### Task brief
The required output is the exact run of lines below that opens at the line with "Slot A is released" and closes at the line with "11. Remaining places.".

*** Record extracts ***

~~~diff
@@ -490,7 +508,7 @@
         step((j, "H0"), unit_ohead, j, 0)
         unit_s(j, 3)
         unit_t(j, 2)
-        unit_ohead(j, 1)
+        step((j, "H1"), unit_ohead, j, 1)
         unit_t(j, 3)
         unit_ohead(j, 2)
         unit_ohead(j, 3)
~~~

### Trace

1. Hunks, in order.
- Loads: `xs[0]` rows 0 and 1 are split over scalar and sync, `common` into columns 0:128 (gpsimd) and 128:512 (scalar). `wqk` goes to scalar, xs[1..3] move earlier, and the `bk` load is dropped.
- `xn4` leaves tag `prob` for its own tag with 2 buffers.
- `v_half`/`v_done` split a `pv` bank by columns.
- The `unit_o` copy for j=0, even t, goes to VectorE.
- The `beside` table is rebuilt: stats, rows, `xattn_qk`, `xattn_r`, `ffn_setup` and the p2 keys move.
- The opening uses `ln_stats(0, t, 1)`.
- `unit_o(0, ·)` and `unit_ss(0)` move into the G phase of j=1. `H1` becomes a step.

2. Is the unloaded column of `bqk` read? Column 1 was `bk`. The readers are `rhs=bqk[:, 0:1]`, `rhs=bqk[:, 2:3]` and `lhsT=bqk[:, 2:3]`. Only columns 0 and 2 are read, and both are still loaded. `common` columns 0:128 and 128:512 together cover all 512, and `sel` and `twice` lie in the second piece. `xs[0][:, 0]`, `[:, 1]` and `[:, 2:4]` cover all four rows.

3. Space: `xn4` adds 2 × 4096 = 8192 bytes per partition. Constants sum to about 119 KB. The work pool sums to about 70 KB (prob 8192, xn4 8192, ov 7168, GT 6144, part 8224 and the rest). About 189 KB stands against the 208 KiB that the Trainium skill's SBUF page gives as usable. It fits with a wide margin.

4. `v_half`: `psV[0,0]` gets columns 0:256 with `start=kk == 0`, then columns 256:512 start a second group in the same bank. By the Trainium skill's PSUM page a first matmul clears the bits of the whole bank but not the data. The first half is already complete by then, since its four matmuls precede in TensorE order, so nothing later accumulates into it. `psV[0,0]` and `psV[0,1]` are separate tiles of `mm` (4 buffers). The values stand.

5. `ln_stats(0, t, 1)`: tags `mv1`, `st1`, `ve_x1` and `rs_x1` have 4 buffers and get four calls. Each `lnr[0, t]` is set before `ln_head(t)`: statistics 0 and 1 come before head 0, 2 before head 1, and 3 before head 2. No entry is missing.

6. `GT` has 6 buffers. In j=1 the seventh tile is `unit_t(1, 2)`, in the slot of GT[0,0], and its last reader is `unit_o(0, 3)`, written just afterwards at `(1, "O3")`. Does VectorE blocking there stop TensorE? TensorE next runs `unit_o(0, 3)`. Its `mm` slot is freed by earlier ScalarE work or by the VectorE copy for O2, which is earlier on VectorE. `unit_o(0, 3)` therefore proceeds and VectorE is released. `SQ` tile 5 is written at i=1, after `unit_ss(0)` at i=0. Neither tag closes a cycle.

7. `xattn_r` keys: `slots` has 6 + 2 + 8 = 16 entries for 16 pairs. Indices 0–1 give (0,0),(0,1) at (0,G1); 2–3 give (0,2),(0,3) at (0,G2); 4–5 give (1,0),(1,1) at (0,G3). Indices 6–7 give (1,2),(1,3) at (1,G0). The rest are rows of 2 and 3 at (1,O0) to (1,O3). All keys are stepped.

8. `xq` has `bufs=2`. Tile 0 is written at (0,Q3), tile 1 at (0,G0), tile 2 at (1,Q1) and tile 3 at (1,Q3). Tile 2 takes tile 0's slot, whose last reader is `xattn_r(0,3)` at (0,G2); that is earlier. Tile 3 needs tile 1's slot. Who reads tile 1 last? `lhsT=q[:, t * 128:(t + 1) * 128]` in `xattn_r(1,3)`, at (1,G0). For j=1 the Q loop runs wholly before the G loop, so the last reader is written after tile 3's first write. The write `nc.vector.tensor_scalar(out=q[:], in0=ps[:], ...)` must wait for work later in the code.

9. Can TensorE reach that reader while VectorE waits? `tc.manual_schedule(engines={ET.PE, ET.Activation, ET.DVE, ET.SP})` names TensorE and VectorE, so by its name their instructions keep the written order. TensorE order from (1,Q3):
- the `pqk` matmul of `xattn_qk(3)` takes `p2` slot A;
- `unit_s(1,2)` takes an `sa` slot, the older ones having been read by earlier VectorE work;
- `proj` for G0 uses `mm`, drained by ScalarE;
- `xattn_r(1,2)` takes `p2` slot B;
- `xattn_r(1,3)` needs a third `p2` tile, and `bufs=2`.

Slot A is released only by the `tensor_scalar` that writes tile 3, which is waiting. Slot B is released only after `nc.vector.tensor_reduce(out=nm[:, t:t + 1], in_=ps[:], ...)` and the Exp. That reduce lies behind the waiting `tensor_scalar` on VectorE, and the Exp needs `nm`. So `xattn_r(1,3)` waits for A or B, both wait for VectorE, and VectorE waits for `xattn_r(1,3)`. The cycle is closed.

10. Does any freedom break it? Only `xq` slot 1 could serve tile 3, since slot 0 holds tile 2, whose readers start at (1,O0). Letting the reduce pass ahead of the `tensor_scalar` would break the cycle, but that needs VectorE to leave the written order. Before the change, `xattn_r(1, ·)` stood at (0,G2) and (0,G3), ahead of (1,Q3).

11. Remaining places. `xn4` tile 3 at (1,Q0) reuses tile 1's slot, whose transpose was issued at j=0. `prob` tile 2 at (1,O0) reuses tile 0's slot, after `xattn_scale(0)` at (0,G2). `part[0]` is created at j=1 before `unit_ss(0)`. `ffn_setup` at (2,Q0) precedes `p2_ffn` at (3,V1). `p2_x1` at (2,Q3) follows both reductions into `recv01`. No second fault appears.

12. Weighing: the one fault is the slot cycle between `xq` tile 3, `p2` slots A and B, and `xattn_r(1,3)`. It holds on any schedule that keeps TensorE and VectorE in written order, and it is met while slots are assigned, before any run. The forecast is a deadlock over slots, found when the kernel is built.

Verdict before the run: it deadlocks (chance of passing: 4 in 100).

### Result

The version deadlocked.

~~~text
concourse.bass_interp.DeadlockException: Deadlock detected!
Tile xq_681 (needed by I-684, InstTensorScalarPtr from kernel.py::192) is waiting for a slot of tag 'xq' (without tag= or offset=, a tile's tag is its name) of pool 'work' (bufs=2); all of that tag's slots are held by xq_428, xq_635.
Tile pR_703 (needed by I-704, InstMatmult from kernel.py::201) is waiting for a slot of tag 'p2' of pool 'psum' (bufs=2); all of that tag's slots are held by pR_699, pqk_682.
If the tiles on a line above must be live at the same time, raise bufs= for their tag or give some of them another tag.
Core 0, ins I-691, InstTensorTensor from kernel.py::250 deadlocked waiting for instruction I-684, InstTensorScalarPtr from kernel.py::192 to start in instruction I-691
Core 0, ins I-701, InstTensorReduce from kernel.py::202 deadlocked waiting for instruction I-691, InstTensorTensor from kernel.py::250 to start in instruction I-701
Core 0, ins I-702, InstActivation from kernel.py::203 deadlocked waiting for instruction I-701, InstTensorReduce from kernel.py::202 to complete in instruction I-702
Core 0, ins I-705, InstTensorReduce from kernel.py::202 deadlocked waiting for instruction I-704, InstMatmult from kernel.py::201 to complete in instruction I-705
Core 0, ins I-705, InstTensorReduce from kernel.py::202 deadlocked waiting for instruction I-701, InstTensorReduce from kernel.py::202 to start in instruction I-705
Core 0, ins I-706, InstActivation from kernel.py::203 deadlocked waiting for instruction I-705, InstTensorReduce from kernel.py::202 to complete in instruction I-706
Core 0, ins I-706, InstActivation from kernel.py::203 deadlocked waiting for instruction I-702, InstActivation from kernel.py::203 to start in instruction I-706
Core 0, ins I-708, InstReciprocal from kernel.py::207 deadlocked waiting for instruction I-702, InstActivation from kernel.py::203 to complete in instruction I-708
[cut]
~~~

***

### Response below
Slot A is released only by the `tensor_scalar` that writes tile 3, which is waiting. Slot B is released only after `nc.vector.tensor_reduce(out=nm[:, t:t + 1], in_=ps[:], ...)` and the Exp. That reduce lies behind the waiting `tensor_scalar` on VectorE, and the Exp needs `nm`. So `xattn_r(1,3)` waits for A or B, both wait for VectorE, and VectorE waits for `xattn_r(1,3)`. The cycle is closed.

10. Does any freedom break it? Only `xq` slot 1 could serve tile 3, since slot 0 holds tile 2, whose readers start at (1,O0). Letting the reduce pass ahead of the `tensor_scalar` would break the cycle, but that needs VectorE to leave the written order. Before the change, `xattn_r(1, ·)` stood at (0,G2) and (0,G3), ahead of (1,Q3).

11. Remaining places. `xn4` tile 3 at (1,Q0) reuses tile 1's slot, whose transpose was issued at j=0. `prob` tile 2 at (1,O0) reuses tile 0's slot, after `xattn_scale(0)` at (0,G2). `part[0]` is created at j=1 before `unit_ss(0)`. `ffn_setup` at (2,Q0) precedes `p2_ffn` at (3,V1). `p2_x1` at (2,Q3) follows both reductions into `recv01`. No second fault appears.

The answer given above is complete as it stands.